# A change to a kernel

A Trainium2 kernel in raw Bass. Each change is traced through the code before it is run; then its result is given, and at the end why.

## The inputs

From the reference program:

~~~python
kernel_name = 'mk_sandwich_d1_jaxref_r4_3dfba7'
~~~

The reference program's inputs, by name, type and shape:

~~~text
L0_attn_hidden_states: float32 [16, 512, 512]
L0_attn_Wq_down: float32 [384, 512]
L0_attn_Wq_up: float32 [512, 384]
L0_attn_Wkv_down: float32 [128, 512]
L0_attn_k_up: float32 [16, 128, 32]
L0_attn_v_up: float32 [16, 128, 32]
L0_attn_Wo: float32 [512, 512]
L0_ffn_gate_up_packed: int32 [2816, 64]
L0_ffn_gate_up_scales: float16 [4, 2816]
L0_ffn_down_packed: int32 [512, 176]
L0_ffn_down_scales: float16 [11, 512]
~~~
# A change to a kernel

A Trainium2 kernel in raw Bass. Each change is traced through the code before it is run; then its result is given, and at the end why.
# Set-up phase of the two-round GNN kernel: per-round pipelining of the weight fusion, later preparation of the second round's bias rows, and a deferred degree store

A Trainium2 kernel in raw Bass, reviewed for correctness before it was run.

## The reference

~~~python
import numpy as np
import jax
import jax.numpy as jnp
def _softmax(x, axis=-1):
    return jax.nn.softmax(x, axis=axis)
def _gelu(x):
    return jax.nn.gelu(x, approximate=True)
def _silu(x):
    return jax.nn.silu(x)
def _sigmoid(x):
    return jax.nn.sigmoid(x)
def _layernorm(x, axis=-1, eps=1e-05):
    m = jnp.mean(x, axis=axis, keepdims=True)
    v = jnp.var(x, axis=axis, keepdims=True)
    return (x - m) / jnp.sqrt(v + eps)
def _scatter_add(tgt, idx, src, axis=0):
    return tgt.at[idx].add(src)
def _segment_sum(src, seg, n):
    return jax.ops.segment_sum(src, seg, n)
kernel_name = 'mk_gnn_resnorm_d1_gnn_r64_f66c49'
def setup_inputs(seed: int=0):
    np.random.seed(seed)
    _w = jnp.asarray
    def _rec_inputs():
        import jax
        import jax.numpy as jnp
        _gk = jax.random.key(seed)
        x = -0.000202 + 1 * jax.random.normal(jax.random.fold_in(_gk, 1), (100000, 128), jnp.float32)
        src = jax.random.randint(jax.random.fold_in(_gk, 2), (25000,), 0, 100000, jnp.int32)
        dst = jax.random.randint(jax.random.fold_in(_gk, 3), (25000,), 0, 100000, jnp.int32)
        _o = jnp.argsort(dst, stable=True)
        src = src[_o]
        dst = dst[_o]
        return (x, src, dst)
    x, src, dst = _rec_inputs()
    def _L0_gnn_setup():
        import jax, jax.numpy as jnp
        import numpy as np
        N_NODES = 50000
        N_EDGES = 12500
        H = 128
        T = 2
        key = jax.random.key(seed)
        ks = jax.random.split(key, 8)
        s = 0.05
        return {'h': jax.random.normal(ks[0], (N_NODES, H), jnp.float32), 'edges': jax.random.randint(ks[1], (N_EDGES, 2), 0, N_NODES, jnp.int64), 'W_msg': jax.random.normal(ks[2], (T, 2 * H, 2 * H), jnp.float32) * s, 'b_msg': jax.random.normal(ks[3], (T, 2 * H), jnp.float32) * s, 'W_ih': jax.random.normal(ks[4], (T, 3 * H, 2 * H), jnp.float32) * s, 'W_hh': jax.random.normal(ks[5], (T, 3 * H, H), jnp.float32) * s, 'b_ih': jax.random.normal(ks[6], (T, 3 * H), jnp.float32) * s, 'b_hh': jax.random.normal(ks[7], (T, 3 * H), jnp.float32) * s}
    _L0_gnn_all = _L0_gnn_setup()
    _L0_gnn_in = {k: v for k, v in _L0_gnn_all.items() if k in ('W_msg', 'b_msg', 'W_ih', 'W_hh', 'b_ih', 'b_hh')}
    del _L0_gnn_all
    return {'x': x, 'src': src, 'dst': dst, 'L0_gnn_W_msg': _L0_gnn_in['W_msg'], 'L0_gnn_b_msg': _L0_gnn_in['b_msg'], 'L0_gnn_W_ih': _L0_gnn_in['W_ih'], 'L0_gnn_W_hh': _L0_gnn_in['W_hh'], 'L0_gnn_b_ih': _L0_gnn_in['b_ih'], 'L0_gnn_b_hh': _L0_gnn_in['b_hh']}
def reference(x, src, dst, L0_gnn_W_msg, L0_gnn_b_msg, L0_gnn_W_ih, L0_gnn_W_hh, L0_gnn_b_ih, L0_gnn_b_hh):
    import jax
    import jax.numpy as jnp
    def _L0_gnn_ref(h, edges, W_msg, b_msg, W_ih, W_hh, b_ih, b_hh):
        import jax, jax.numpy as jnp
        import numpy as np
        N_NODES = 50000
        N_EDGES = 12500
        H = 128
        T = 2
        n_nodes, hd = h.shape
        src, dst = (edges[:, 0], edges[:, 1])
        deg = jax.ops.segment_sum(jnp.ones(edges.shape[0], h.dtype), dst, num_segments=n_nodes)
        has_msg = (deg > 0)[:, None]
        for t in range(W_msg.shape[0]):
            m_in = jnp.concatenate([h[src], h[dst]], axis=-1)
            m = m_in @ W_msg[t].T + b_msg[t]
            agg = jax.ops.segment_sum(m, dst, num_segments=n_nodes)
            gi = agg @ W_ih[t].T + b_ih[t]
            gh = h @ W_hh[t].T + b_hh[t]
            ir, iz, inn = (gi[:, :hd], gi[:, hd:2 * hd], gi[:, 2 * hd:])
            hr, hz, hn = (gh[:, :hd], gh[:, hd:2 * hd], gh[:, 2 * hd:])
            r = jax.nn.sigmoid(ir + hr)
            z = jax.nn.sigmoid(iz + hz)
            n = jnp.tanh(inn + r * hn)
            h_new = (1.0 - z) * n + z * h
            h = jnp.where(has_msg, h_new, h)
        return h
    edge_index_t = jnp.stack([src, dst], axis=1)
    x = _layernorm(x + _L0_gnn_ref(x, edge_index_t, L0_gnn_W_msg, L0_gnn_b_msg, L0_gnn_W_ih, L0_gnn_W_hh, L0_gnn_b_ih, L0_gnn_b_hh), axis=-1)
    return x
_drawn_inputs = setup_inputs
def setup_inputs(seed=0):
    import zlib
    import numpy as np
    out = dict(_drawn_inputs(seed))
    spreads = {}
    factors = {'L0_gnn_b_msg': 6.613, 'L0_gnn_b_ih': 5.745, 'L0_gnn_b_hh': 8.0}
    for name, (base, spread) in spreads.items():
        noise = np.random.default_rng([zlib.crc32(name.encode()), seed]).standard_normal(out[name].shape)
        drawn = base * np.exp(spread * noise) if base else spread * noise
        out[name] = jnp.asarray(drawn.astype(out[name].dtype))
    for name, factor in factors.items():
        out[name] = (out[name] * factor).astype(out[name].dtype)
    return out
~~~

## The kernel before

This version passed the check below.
################
● **TASK ITEM**: Repeat the listing above in full.

● **SOLUTION TO THIS PROBLEM**:
# A change to a kernel

A Trainium2 kernel in raw Bass. Each change is traced through the code before it is run; then its result is given, and at the end why.

## The inputs

From the reference program:

~~~python
kernel_name = 'mk_sandwich_d1_jaxref_r4_3dfba7'
~~~

The reference program's inputs, by name, type and shape:

~~~text
L0_attn_hidden_states: float32 [16, 512, 512]
L0_attn_Wq_down: float32 [384, 512]
L0_attn_Wq_up: float32 [512, 384]
L0_attn_Wkv_down: float32 [128, 512]
L0_attn_k_up: float32 [16, 128, 32]
L0_attn_v_up: float32 [16, 128, 32]
L0_attn_Wo: float32 [512, 512]
L0_ffn_gate_up_packed: int32 [2816, 64]
L0_ffn_gate_up_scales: float16 [4, 2816]
L0_ffn_down_packed: int32 [512, 176]
L0_ffn_down_scales: float16 [11, 512]
~~~
# A change to a kernel

A Trainium2 kernel in raw Bass. Each change is traced through the code before it is run; then its result is given, and at the end why.
# Set-up phase of the two-round GNN kernel: per-round pipelining of the weight fusion, later preparation of the second round's bias rows, and a deferred degree store

A Trainium2 kernel in raw Bass, reviewed for correctness before it was run.

## The reference

~~~python
import numpy as np
import jax
import jax.numpy as jnp
def _softmax(x, axis=-1):
    return jax.nn.softmax(x, axis=axis)
def _gelu(x):
    return jax.nn.gelu(x, approximate=True)
def _silu(x):
    return jax.nn.silu(x)
def _sigmoid(x):
    return jax.nn.sigmoid(x)
def _layernorm(x, axis=-1, eps=1e-05):
    m = jnp.mean(x, axis=axis, keepdims=True)
    v = jnp.var(x, axis=axis, keepdims=True)
    return (x - m) / jnp.sqrt(v + eps)
def _scatter_add(tgt, idx, src, axis=0):
    return tgt.at[idx].add(src)
def _segment_sum(src, seg, n):
    return jax.ops.segment_sum(src, seg, n)
kernel_name = 'mk_gnn_resnorm_d1_gnn_r64_f66c49'
def setup_inputs(seed: int=0):
    np.random.seed(seed)
    _w = jnp.asarray
    def _rec_inputs():
        import jax
        import jax.numpy as jnp
        _gk = jax.random.key(seed)
        x = -0.000202 + 1 * jax.random.normal(jax.random.fold_in(_gk, 1), (100000, 128), jnp.float32)
        src = jax.random.randint(jax.random.fold_in(_gk, 2), (25000,), 0, 100000, jnp.int32)
        dst = jax.random.randint(jax.random.fold_in(_gk, 3), (25000,), 0, 100000, jnp.int32)
        _o = jnp.argsort(dst, stable=True)
        src = src[_o]
        dst = dst[_o]
        return (x, src, dst)
    x, src, dst = _rec_inputs()
    def _L0_gnn_setup():
        import jax, jax.numpy as jnp
        import numpy as np
        N_NODES = 50000
        N_EDGES = 12500
        H = 128
        T = 2
        key = jax.random.key(seed)
        ks = jax.random.split(key, 8)
        s = 0.05
        return {'h': jax.random.normal(ks[0], (N_NODES, H), jnp.float32), 'edges': jax.random.randint(ks[1], (N_EDGES, 2), 0, N_NODES, jnp.int64), 'W_msg': jax.random.normal(ks[2], (T, 2 * H, 2 * H), jnp.float32) * s, 'b_msg': jax.random.normal(ks[3], (T, 2 * H), jnp.float32) * s, 'W_ih': jax.random.normal(ks[4], (T, 3 * H, 2 * H), jnp.float32) * s, 'W_hh': jax.random.normal(ks[5], (T, 3 * H, H), jnp.float32) * s, 'b_ih': jax.random.normal(ks[6], (T, 3 * H), jnp.float32) * s, 'b_hh': jax.random.normal(ks[7], (T, 3 * H), jnp.float32) * s}
    _L0_gnn_all = _L0_gnn_setup()
    _L0_gnn_in = {k: v for k, v in _L0_gnn_all.items() if k in ('W_msg', 'b_msg', 'W_ih', 'W_hh', 'b_ih', 'b_hh')}
    del _L0_gnn_all
    return {'x': x, 'src': src, 'dst': dst, 'L0_gnn_W_msg': _L0_gnn_in['W_msg'], 'L0_gnn_b_msg': _L0_gnn_in['b_msg'], 'L0_gnn_W_ih': _L0_gnn_in['W_ih'], 'L0_gnn_W_hh': _L0_gnn_in['W_hh'], 'L0_gnn_b_ih': _L0_gnn_in['b_ih'], 'L0_gnn_b_hh': _L0_gnn_in['b_hh']}
def reference(x, src, dst, L0_gnn_W_msg, L0_gnn_b_msg, L0_gnn_W_ih, L0_gnn_W_hh, L0_gnn_b_ih, L0_gnn_b_hh):
    import jax
    import jax.numpy as jnp
    def _L0_gnn_ref(h, edges, W_msg, b_msg, W_ih, W_hh, b_ih, b_hh):
        import jax, jax.numpy as jnp
        import numpy as np
        N_NODES = 50000
        N_EDGES = 12500
        H = 128
        T = 2
        n_nodes, hd = h.shape
        src, dst = (edges[:, 0], edges[:, 1])
        deg = jax.ops.segment_sum(jnp.ones(edges.shape[0], h.dtype), dst, num_segments=n_nodes)
        has_msg = (deg > 0)[:, None]
        for t in range(W_msg.shape[0]):
            m_in = jnp.concatenate([h[src], h[dst]], axis=-1)
            m = m_in @ W_msg[t].T + b_msg[t]
            agg = jax.ops.segment_sum(m, dst, num_segments=n_nodes)
            gi = agg @ W_ih[t].T + b_ih[t]
            gh = h @ W_hh[t].T + b_hh[t]
            ir, iz, inn = (gi[:, :hd], gi[:, hd:2 * hd], gi[:, 2 * hd:])
            hr, hz, hn = (gh[:, :hd], gh[:, hd:2 * hd], gh[:, 2 * hd:])
            r = jax.nn.sigmoid(ir + hr)
            z = jax.nn.sigmoid(iz + hz)
            n = jnp.tanh(inn + r * hn)
            h_new = (1.0 - z) * n + z * h
            h = jnp.where(has_msg, h_new, h)
        return h
    edge_index_t = jnp.stack([src, dst], axis=1)
    x = _layernorm(x + _L0_gnn_ref(x, edge_index_t, L0_gnn_W_msg, L0_gnn_b_msg, L0_gnn_W_ih, L0_gnn_W_hh, L0_gnn_b_ih, L0_gnn_b_hh), axis=-1)
    return x
_drawn_inputs = setup_inputs
def setup_inputs(seed=0):
    import zlib
    import numpy as np
    out = dict(_drawn_inputs(seed))
    spreads = {}
    factors = {'L0_gnn_b_msg': 6.613, 'L0_gnn_b_ih': 5.745, 'L0_gnn_b_hh': 8.0}
    for name, (base, spread) in spreads.items():
        noise = np.random.default_rng([zlib.crc32(name.encode()), seed]).standard_normal(out[name].shape)
        drawn = base * np.exp(spread * noise) if base else spread * noise
        out[name] = jnp.asarray(drawn.astype(out[name].dtype))
    for name, factor in factors.items():
        out[name] = (out[name] * factor).astype(out[name].dtype)
    return out
~~~

## The kernel before

This version passed the check below.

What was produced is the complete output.